■ ACTION ITEM ■
Beginning with the line below that contains "The kernel now needs 3.3% less time." and ending with the line that contains "us | 158.6 us |", copy every line exactly. Copy nothing else.

■ TASK MATERIAL ■
Segment Open
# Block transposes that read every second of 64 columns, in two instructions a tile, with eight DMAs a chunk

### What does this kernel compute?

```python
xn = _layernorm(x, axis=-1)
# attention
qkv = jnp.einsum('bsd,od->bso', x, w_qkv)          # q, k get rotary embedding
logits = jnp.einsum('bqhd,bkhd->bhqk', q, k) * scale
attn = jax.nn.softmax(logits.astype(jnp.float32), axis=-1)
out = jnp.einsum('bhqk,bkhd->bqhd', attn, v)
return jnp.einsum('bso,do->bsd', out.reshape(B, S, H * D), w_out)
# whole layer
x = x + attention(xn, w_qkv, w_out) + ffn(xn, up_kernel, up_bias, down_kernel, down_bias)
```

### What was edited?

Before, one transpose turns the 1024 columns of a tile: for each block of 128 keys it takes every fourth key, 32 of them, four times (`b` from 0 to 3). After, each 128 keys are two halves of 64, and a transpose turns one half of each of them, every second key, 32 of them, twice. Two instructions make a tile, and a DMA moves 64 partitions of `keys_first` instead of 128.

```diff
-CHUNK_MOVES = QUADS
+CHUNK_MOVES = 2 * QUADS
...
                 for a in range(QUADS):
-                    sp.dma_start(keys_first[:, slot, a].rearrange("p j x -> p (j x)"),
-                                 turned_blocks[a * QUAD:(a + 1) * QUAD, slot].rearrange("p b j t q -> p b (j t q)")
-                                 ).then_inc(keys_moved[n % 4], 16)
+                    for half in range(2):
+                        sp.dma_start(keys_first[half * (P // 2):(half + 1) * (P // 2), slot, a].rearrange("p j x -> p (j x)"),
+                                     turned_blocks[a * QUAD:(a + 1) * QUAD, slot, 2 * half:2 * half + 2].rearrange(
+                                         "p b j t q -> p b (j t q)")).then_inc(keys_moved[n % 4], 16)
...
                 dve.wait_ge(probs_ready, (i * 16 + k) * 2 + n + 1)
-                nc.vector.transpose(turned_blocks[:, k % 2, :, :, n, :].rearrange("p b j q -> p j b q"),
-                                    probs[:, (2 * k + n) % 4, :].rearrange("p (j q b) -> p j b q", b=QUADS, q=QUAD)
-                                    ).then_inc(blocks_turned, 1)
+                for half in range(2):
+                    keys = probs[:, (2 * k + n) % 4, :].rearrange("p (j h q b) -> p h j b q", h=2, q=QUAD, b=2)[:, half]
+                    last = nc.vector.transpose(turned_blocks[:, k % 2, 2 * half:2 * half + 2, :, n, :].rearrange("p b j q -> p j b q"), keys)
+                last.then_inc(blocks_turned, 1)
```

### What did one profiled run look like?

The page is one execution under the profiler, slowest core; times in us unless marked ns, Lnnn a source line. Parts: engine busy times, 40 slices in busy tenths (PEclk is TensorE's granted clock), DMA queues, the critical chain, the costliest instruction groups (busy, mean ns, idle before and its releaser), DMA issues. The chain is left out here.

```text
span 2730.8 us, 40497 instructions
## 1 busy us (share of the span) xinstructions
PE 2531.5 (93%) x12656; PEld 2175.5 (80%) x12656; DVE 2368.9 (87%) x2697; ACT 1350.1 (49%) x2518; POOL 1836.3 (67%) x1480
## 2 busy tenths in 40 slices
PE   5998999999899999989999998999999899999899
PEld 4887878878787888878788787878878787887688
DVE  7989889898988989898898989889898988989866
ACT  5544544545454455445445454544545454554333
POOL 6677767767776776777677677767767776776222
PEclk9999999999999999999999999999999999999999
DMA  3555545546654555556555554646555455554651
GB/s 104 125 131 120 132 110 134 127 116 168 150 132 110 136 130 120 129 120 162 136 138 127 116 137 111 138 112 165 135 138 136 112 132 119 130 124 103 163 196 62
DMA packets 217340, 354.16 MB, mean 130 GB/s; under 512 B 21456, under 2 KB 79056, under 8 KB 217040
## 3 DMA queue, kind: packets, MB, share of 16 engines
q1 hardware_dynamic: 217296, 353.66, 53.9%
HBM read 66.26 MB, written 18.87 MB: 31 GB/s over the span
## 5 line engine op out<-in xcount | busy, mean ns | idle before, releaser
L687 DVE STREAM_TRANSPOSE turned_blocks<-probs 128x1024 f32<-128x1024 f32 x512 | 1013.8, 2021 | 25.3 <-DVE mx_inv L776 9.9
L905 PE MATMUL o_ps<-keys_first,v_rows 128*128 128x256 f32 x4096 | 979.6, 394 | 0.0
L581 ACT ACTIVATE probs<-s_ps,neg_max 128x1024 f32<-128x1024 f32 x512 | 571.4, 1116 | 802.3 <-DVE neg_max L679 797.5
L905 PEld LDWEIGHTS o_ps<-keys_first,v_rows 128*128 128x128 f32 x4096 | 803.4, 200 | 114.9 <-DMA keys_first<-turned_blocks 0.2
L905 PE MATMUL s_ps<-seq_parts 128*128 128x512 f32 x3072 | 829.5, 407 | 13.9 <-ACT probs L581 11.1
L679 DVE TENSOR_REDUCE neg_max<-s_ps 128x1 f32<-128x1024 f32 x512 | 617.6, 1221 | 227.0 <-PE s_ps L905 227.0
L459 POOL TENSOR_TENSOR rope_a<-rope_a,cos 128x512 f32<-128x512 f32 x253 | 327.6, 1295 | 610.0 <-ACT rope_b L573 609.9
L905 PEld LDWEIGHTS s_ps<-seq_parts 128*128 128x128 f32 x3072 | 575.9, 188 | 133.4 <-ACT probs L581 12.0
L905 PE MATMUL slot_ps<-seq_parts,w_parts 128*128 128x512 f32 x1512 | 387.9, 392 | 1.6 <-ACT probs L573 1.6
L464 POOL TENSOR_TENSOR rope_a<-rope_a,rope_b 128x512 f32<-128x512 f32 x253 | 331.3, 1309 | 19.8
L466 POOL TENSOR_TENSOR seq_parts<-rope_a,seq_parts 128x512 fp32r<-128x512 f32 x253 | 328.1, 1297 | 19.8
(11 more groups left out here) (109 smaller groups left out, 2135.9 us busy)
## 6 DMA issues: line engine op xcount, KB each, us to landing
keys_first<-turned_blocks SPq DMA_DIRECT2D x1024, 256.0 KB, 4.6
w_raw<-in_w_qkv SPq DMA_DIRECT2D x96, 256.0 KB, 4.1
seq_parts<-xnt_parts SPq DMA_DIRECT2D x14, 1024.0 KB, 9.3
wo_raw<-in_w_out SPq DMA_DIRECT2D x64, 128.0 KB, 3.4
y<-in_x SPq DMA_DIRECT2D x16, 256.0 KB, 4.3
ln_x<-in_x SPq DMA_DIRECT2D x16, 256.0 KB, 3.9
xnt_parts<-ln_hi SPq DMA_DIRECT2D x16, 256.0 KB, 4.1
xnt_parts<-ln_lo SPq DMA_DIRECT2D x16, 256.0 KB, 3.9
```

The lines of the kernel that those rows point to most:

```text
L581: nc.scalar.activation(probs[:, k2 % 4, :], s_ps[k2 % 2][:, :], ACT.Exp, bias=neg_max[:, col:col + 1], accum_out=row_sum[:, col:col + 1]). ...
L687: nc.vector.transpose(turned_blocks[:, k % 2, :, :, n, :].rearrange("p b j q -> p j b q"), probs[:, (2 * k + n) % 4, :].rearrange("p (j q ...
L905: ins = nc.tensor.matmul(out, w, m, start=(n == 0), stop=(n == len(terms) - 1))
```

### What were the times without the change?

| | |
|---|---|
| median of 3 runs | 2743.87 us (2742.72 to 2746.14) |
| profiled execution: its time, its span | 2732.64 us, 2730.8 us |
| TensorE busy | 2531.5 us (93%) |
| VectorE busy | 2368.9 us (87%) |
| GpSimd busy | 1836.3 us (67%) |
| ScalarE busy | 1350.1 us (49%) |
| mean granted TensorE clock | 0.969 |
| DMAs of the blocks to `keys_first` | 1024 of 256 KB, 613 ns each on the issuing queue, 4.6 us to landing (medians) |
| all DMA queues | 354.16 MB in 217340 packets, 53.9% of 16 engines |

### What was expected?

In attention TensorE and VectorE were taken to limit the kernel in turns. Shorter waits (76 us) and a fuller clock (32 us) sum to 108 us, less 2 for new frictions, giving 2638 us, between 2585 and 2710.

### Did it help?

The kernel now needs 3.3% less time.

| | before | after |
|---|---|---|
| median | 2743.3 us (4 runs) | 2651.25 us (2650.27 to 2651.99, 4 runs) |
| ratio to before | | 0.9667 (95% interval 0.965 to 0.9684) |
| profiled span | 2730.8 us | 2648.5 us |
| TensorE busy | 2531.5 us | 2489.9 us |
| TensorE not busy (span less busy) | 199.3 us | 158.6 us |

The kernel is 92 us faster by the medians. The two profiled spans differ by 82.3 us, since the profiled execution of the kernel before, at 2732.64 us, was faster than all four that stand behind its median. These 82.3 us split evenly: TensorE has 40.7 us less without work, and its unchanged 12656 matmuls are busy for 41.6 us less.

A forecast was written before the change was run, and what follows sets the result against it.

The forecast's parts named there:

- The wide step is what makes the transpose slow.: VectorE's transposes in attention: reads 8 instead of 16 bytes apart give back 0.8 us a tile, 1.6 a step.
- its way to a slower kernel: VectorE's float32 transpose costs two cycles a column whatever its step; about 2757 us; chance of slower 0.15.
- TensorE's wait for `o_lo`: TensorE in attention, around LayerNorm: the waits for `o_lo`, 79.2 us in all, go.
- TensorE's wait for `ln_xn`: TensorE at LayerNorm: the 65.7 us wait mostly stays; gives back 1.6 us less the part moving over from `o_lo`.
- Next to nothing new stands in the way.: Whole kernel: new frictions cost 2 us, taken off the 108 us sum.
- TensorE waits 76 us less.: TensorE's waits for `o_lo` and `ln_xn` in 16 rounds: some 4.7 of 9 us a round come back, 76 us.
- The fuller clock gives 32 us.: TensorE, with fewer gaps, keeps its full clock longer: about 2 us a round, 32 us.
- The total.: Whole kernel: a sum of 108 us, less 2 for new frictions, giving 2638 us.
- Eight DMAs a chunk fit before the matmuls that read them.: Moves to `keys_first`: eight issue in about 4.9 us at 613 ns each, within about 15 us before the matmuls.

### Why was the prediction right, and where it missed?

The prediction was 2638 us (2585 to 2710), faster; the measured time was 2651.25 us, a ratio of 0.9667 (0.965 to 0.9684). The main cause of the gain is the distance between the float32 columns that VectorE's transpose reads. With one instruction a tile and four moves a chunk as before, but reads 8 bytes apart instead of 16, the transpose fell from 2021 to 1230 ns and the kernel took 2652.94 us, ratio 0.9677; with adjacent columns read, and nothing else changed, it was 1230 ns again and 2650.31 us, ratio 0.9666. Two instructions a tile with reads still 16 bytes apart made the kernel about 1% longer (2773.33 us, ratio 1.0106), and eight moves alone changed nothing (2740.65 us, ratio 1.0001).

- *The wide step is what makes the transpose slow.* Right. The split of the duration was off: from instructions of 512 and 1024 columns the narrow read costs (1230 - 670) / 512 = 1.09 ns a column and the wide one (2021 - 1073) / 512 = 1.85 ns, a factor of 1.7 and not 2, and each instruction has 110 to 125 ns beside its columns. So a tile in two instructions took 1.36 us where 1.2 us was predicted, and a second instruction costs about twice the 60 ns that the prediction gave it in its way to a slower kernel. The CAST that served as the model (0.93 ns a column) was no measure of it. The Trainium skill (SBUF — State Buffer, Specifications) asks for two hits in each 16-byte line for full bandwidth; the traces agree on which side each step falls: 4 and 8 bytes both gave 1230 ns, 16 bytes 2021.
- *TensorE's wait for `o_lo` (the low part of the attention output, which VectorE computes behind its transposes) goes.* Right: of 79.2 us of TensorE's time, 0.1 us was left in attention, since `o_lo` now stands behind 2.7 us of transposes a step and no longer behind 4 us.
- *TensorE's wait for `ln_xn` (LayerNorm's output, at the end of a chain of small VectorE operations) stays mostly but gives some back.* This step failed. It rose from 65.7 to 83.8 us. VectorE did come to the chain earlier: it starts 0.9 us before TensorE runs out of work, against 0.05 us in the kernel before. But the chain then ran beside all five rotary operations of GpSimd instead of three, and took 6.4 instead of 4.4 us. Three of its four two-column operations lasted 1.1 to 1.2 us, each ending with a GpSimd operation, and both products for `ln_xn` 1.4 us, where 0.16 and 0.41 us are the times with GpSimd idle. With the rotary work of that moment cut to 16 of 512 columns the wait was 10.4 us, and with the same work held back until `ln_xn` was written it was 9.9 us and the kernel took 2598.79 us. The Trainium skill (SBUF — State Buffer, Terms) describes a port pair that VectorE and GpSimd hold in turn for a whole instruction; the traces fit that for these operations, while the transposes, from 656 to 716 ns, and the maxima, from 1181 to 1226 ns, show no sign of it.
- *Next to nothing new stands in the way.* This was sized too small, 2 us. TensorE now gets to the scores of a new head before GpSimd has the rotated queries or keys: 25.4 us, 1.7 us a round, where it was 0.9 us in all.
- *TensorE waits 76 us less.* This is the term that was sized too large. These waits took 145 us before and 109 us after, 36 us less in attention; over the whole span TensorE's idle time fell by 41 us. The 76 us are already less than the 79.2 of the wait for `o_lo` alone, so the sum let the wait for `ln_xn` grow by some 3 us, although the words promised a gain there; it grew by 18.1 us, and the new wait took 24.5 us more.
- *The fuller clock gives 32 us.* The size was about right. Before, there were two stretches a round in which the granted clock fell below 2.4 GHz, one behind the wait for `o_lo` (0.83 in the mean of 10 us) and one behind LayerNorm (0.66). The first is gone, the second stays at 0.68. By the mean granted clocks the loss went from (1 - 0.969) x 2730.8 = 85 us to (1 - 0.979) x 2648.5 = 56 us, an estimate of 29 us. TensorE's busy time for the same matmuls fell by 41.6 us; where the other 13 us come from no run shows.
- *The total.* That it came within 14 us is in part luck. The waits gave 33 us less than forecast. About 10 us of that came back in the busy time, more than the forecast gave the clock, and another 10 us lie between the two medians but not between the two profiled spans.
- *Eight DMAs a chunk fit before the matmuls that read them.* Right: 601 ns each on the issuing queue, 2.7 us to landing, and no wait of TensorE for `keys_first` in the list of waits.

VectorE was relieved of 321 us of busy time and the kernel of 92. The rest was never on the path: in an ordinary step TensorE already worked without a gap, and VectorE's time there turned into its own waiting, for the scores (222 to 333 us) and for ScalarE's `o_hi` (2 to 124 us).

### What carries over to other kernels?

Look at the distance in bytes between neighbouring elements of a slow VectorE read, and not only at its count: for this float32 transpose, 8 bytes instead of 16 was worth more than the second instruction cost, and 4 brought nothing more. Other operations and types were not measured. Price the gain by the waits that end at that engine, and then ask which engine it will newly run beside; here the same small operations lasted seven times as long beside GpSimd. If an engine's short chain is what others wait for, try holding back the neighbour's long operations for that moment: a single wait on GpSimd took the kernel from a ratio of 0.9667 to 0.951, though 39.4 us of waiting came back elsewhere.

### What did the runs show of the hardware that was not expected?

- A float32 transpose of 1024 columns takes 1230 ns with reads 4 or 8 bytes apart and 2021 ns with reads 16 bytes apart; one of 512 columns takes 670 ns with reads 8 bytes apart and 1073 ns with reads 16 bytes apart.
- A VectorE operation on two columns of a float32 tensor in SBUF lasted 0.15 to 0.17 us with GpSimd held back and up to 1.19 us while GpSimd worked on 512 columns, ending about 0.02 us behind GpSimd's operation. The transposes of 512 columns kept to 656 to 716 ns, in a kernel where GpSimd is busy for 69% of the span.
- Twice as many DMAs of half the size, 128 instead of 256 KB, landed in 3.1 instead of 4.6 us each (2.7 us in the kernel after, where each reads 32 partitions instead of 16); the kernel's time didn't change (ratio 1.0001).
Segment Closed
■ RESPONSE BELOW ■
The kernel now needs 3.3% less time.

| | before | after |
|---|---|---|
| median | 2743.3 us (4 runs) | 2651.25 us (2650.27 to 2651.99, 4 runs) |
| ratio to before | | 0.9667 (95% interval 0.965 to 0.9684) |
| profiled span | 2730.8 us | 2648.5 us |
| TensorE busy | 2531.5 us | 2489.9 us |
| TensorE not busy (span less busy) | 199.3 us | 158.6 us |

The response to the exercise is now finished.